To manage pain and avoid addiction to prescription drugs, good communication with the prescribing physician at the time of initial prescription is necessary to ensure they don’t write a hydrocodone prescription for longer than seven days — studies show that after about five days, addiction to opioid painkillers becomes more likely, particularly if the dose is too high. It is best to request a shorter four- or five-day dose of an opioid painkiller, and then request an alternative to be used after that. Given the busy, complicated nature of the healthcare system today, the burden is usually on the patient or the patient’s advocate to ask for physician authorizations and referrals to physical therapy or other complementary therapies and modalities (i.e., massage, acupuncture) that will help them manage their pain in healthier ways. The burden is also on the patient to work with Medicare or their private insurance company to determine which alternative medications and therapies are covered in their healthcare plan. Managing these details can be challenging for older adults, and the responsibility of handling prescriptions and other medications usually falls on a relative or other caregiver.
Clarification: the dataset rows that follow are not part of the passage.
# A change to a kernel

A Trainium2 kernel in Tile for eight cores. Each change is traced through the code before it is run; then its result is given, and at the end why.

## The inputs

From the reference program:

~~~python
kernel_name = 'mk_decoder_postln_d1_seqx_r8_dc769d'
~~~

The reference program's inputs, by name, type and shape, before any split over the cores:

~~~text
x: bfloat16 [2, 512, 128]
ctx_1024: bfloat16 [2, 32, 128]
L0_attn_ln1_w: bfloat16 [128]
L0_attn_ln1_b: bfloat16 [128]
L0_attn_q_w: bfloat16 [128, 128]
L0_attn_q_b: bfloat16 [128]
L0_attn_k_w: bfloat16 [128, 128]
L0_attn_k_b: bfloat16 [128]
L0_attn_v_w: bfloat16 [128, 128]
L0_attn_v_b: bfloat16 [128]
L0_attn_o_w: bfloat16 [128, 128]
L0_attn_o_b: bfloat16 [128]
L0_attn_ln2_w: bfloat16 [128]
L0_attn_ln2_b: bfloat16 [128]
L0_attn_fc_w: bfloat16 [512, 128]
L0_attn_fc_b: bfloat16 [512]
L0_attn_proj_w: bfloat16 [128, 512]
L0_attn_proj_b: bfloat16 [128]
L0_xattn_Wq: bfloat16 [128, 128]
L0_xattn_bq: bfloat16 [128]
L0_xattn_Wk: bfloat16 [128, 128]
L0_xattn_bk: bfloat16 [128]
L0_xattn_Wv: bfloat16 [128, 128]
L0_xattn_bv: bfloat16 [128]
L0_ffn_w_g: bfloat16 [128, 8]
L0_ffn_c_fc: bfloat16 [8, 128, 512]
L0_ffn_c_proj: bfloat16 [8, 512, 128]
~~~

The caregiver is likely also the one to coordinate complementary pain therapies and transport the loved one to the additional appointments, which is worth the extra effort if it ensures an older loved one doesn’t become dependent or addicted to hydrocodone or other pain medications.
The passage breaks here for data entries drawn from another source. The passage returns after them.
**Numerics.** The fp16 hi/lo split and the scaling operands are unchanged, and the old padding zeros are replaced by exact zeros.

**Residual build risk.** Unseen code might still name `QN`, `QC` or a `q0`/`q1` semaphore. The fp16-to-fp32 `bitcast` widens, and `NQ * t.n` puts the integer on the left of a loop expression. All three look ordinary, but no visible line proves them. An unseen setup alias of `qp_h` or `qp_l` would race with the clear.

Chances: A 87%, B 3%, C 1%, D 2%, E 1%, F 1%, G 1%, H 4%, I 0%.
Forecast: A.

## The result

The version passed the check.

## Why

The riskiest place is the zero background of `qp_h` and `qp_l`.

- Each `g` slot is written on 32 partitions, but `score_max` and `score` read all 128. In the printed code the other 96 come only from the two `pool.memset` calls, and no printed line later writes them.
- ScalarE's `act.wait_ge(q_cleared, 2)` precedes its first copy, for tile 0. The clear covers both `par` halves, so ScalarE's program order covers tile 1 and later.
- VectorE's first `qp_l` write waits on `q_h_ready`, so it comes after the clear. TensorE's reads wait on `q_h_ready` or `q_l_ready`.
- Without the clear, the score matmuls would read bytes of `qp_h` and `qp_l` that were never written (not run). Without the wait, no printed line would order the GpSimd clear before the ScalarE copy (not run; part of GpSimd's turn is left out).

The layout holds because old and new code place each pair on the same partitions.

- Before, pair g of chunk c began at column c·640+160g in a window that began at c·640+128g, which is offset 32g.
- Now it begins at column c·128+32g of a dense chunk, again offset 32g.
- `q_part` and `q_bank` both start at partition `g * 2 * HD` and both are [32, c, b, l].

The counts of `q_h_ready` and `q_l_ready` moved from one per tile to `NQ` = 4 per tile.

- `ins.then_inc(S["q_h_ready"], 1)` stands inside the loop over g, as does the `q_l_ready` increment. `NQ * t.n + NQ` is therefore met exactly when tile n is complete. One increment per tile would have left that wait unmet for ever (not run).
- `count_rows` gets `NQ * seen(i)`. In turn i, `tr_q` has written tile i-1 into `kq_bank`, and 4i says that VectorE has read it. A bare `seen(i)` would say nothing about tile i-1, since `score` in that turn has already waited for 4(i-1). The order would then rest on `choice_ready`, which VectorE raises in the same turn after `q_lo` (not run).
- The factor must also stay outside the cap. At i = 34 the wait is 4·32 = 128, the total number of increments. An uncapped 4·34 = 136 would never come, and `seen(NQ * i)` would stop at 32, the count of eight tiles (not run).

Hydrocodone Addiction Treatment

If and when hydrocodone dependence or hydrocodone addiction occurs, it will likely be necessary to undergo detoxification, or detox at an addiction treatment facility. A few days of medically assisted detox can help restore balance to the body while providing alternative pain relief. Hydrocodone withdrawal is challenging, and symptoms can include increased pain, confusion, depression, muscle and joint pain, heart palpitations, sweating, diarrhea, nausea, hypertension, fever and insomnia. Research-backed medications may be used during the detox period to help ease these symptoms. The next phase of addiction treatment typically involves helping the client find alternative ways to deal with chronic pain as they return to good physical and mental health. Support and training in alternative coping methods and modalities are usually provided during treatment, with the goal that the client can rely on a new course of pain management that is effective and supports their well-being in recovery.   Sources Prescription Drug Abuse among Older Adults. Olivia Dean. AARP Public Policy Institute, August 2017. CDC Guideline for Prescribing Opioids for Chronic Pain — United States, 2016. Opioids – National Institute on Drug Abuse (NIDA), 2017. Key Substance Use and Mental Health Indicators in the United States: Results from the 2016 National Survey on Drug Use and Health. SAMHSA, 2016. Hydrocodone –, 2017. A Day in the Life of Older Adults: Substance Use Facts, May 2017. Emergency Department Visits Involving Illicit Drug Use by Older Adults. The DAWN Report, Drug Abuse Warning Network (DAWN), September 2010.